Assim, ficamos expostos a todo sorte de extravagâncias linguísticas e vocabulares, ainda que proposta de ministério fosse a de abolir qualquer termo/palavra que não o português/brasileiro em todos os canais de comunicação.

Quase uma insensatez, um projeto de lei, aprovado em março de 2001 na Câmara dos Deputados, restringia o uso de palavras estrangeiras obrigando o uso da língua portuguesa por brasileiros natos e naturalizados e pelos estrangeiros residentes no Brasil há mais de um ano. O projeto regia o ensino e a aprendizagem; o trabalho; as relações jurídicas; a expressão oral, escrita audiovisual e eletrônica oficial e nos eventos públicos nacionais; os meios de comunicação de massa; e a publicidade de bens, produtos e serviços. Era o PL nº 1676, proposto pelo então deputado Aldo Rebelo, do PC do B de São Paulo. Não passou no Senado. Arnaldo Niskier levantou as mãos aos céus.

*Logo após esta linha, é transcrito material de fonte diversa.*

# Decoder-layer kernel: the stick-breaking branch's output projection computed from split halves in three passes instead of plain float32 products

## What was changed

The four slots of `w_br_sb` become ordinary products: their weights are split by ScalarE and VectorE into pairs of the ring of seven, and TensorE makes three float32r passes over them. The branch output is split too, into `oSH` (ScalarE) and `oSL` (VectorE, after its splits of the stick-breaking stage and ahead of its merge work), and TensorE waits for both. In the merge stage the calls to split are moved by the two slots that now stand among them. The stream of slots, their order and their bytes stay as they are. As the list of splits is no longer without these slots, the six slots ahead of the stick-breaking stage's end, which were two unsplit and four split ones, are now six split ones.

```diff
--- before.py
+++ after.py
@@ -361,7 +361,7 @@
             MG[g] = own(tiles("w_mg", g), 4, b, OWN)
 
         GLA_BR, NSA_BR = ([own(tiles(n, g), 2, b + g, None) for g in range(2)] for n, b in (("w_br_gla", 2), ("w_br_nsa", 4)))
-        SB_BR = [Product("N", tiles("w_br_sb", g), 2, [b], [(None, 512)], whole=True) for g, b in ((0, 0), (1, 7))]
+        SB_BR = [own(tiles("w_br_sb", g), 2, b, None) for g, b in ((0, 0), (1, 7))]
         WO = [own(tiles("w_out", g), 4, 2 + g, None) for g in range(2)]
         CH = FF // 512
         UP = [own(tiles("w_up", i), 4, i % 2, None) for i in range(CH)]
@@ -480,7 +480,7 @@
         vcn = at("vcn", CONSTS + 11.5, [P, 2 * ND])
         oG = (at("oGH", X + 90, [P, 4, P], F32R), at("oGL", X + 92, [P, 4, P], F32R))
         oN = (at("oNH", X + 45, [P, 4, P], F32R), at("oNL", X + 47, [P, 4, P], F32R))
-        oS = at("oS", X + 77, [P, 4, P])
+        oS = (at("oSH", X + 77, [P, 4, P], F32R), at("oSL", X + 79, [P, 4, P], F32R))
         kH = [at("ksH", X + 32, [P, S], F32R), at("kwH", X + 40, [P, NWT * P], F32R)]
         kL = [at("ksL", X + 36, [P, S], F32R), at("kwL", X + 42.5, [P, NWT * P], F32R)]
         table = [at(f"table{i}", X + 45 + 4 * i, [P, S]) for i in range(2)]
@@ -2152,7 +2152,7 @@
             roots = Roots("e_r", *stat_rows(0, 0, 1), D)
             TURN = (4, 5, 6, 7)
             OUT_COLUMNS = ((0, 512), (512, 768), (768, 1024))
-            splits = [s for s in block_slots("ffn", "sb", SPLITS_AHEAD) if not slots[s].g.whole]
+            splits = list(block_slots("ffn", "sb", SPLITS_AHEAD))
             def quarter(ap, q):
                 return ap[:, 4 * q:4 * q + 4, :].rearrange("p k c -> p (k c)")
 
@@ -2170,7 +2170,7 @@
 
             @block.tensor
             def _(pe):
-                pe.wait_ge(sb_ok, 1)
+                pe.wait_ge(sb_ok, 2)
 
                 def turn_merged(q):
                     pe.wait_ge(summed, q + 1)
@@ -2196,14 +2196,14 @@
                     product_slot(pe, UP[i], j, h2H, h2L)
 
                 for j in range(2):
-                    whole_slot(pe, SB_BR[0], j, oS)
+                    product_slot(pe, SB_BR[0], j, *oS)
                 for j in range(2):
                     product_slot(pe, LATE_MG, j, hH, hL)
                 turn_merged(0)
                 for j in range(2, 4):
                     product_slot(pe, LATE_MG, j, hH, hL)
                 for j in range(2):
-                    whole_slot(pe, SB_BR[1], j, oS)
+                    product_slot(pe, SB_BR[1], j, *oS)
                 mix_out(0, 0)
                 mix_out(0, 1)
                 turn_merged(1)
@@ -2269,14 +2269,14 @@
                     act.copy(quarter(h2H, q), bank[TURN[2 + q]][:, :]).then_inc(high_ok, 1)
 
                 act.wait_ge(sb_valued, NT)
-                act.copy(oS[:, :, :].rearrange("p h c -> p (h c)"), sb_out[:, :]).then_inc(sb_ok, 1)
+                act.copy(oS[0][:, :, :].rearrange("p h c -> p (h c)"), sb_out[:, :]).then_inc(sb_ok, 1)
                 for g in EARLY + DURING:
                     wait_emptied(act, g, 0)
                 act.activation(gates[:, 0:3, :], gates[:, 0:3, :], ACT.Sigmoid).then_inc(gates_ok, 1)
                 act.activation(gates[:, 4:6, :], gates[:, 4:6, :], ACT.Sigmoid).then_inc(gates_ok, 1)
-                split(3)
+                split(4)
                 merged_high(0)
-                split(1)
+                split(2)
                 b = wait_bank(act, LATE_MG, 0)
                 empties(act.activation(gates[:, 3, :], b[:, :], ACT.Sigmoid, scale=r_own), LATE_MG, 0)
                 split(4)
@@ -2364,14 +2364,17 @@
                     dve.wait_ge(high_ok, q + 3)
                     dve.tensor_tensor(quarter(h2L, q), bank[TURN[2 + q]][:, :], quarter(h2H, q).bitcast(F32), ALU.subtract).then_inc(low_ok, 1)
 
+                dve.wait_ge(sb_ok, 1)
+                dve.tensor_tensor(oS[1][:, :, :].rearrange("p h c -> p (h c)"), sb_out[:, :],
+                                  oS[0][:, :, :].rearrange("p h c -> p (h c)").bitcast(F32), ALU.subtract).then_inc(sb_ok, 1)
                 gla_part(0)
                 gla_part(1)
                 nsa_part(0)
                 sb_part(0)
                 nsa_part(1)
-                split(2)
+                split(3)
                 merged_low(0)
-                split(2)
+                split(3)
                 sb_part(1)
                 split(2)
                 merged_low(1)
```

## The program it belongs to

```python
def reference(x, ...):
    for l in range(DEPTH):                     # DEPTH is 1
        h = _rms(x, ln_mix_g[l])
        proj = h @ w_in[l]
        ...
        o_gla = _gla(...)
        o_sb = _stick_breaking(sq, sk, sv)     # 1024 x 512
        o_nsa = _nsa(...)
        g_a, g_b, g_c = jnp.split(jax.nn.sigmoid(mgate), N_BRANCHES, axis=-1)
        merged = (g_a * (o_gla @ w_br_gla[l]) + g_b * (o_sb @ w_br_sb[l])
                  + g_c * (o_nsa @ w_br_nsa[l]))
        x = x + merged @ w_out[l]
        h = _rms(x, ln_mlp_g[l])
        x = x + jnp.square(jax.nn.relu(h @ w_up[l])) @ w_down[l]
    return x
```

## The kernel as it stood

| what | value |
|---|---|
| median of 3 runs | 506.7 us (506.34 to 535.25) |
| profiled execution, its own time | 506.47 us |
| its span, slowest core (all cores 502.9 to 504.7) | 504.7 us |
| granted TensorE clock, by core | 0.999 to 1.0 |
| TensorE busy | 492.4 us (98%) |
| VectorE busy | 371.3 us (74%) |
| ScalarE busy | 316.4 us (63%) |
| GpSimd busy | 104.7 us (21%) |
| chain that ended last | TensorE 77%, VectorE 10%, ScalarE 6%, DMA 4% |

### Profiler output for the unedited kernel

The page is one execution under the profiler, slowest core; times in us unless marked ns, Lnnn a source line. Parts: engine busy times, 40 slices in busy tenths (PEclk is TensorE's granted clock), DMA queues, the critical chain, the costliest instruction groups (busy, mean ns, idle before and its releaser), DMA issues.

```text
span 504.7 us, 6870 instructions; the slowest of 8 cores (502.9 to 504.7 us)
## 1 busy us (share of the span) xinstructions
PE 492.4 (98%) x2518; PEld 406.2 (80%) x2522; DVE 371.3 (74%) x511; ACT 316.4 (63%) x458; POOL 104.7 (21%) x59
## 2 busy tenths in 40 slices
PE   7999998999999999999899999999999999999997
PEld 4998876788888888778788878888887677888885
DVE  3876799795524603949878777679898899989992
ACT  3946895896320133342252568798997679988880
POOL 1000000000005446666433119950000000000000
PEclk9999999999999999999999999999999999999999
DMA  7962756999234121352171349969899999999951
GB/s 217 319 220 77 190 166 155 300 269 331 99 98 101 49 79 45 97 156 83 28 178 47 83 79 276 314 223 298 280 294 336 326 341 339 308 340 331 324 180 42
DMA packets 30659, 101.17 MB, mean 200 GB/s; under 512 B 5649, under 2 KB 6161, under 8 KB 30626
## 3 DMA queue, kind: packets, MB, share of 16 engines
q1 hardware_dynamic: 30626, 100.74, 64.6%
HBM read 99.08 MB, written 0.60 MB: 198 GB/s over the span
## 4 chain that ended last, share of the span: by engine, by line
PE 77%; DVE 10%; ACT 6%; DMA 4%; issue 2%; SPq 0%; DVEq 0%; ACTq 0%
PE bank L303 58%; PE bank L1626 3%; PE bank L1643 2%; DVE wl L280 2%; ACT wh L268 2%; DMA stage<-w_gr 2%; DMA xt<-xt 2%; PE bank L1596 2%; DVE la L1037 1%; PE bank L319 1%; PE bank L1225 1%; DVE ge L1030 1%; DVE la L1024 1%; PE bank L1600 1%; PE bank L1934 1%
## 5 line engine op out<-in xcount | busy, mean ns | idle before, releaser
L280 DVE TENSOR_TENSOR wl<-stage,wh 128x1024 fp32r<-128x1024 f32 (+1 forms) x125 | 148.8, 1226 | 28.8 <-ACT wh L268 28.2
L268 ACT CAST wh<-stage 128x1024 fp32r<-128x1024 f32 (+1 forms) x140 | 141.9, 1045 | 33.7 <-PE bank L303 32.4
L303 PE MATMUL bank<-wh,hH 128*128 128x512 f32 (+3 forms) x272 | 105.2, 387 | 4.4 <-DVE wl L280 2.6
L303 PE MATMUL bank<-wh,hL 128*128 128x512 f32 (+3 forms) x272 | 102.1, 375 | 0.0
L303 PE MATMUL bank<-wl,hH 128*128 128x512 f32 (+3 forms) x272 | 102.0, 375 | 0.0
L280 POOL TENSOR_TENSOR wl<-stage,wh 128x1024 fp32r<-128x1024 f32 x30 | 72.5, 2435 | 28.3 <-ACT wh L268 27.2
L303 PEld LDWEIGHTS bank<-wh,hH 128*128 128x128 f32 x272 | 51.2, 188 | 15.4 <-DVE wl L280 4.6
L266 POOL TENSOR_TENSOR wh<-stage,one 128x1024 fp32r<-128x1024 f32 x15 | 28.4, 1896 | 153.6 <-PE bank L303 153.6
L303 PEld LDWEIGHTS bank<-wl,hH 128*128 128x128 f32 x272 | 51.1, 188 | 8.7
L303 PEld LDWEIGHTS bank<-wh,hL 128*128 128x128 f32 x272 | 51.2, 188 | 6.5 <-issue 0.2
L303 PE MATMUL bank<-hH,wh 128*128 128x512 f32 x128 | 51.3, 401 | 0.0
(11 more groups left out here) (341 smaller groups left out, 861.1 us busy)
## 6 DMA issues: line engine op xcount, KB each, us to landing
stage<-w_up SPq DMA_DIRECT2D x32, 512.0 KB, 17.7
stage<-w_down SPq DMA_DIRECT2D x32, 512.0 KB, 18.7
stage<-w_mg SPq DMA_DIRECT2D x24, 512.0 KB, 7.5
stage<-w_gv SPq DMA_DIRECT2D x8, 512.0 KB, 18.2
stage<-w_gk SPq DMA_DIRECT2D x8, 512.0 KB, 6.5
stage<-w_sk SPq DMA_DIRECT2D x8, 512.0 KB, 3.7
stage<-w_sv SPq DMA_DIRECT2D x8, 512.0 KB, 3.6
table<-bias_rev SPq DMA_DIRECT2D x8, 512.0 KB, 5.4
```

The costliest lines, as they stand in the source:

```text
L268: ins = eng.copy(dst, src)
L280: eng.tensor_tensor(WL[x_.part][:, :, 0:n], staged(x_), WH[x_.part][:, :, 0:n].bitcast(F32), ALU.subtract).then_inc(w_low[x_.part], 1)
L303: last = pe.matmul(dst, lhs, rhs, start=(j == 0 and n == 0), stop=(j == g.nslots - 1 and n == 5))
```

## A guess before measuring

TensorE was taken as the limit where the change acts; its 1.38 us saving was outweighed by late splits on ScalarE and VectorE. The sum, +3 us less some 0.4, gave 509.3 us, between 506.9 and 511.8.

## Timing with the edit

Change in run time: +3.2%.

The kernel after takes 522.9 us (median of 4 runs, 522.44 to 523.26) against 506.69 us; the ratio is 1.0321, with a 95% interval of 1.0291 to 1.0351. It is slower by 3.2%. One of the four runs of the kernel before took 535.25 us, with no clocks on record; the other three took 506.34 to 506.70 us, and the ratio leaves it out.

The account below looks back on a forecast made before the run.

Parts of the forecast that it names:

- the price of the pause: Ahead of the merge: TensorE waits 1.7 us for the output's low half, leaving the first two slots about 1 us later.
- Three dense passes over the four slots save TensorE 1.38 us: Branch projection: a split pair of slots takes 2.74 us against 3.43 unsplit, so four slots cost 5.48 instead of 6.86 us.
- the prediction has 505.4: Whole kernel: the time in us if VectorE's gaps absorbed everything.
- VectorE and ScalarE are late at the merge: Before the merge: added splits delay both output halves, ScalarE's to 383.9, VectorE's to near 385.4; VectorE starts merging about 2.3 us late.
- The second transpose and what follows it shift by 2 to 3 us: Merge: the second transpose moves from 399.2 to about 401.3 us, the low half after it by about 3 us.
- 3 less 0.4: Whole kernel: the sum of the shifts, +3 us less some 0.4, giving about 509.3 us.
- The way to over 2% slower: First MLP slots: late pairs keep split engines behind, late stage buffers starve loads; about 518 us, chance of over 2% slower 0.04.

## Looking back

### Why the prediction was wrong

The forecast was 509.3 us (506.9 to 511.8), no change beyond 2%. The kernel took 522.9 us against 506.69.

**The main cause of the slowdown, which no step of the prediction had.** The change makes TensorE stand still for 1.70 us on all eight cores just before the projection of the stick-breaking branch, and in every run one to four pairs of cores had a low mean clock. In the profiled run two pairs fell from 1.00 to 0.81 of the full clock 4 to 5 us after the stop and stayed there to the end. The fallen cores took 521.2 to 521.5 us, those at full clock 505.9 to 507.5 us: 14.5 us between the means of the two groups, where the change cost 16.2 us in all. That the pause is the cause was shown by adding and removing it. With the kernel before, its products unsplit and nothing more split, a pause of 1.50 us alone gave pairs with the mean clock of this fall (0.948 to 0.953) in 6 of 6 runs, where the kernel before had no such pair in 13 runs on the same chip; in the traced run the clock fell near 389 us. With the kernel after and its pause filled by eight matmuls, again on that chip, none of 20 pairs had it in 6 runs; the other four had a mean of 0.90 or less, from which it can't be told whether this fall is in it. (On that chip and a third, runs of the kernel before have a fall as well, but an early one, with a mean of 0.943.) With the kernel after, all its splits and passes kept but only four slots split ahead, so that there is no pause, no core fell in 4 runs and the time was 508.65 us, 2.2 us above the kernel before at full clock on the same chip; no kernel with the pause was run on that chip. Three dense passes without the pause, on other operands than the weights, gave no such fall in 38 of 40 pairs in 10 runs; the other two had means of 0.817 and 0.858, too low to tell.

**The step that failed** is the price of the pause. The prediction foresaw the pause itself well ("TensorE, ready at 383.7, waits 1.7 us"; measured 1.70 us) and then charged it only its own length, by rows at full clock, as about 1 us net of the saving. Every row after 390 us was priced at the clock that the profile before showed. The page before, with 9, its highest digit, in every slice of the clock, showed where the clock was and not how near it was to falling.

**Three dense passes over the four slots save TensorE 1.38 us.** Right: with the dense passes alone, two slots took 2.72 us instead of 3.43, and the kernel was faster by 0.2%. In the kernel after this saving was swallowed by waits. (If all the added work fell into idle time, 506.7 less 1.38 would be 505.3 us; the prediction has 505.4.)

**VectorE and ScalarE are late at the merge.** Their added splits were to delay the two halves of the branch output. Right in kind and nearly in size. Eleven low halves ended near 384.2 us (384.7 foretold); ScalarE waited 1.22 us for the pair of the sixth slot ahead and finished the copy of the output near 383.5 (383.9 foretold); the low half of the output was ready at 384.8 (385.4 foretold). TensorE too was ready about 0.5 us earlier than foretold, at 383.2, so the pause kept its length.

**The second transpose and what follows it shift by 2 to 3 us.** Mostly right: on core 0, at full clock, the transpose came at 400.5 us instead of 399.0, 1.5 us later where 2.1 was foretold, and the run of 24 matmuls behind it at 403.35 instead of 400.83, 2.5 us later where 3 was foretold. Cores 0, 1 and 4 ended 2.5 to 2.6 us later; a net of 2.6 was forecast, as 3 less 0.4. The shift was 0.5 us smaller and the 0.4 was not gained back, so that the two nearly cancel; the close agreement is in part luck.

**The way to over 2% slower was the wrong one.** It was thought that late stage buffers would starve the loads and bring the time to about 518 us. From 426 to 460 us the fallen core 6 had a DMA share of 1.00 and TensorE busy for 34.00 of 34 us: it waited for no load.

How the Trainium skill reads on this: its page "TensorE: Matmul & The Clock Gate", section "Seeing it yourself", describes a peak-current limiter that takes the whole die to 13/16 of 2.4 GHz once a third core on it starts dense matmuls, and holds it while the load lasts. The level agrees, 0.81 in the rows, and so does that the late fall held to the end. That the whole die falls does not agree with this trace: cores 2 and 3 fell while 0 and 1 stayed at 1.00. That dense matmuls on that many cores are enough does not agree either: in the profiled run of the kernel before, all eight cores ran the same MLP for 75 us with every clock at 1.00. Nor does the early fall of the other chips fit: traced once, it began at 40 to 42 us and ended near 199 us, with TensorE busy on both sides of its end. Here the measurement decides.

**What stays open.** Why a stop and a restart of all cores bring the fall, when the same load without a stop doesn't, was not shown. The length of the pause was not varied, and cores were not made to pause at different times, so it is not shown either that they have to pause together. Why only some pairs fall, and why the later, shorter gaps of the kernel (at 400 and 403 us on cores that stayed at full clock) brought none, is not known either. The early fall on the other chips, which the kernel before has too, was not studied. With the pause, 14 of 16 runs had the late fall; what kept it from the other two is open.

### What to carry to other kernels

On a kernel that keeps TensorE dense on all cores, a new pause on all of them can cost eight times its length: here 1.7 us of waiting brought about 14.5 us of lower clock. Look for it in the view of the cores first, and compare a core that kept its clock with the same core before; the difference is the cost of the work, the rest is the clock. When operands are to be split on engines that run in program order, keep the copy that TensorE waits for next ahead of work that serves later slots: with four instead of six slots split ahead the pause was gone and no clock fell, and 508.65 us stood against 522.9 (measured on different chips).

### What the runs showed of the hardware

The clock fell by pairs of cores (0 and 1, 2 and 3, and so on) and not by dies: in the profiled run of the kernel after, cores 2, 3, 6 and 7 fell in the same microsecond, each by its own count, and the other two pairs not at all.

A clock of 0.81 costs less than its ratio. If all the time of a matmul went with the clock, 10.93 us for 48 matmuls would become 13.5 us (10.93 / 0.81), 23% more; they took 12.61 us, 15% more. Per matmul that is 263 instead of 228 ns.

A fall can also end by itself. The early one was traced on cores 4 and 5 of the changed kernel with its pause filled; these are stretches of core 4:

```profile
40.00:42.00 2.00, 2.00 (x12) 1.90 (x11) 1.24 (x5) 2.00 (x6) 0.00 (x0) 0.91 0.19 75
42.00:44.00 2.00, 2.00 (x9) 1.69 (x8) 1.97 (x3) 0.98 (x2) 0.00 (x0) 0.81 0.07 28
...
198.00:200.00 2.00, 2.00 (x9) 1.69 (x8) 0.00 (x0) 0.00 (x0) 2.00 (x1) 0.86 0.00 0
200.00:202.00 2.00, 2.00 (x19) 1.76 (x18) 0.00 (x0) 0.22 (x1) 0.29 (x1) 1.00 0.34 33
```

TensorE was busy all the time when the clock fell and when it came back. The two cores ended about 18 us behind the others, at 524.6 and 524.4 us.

Para promover, proteger e defender a língua  portuguesa, o Art. 2° do Projeto de Lei determinava que o Poder Público, com a colaboração da sociedade, devia melhorar as condições de ensino e de aprendizagem da língua portuguesa em todos os graus, níveis e modalidades da educação nacional.
 
O professor de português Pasquale Cipro Neto, na coleção didática Ao Pé da Letra, trata do uso de certos estrangeirismos de forma bem humorada. Ele sugere, ironicamente, que não há substituição para palavras como pizza, por exemplo, que teria que ser substituída por algo como "disco de massa com queijo e molho de tomate". Acrescentaria, digerida por políticos.

No texto de apresentação do projeto aos seus pares no Congresso, intitulado "Culta, Bela e Ultrajada: um projeto em defesa da língua portuguesa", Aldo Rabelo afirma que a proposta "trata com generosidade as exceções, e ainda abre à regulamentação a possibilidade de novas situações excepcionais". Neste mesmo documento, o deputado mostra a sua intenção de "conscientizar a nação de que é preciso agir em prol da língua pátria, mas sem xenofobia ou intolerância de nenhuma espécie. É preciso agir com espírito de abertura e criatividade para enfrentar - com conhecimento, sensibilidade e altivez - a inevitável, e claro indesejável, interpenetração cultural que marca o nosso tempo globalizante."

Quase que provocando, entra no ar a sordidez no livro didático ao propor atividade escolar fazendo piada obscena para ilustrar 'variedade linguística'.
O fim do mundo. No exercício, os alunos do 4º ano do Ensino Fundamental tinham de reescrever um trecho em linguagem culta, no entanto, uma parte dizia: “magina ocê que tinha um pinto dentro!!!!? Agora cê já pensô seu cuzinho [sic] cum pinto dentro??” O foco era um ovo galado.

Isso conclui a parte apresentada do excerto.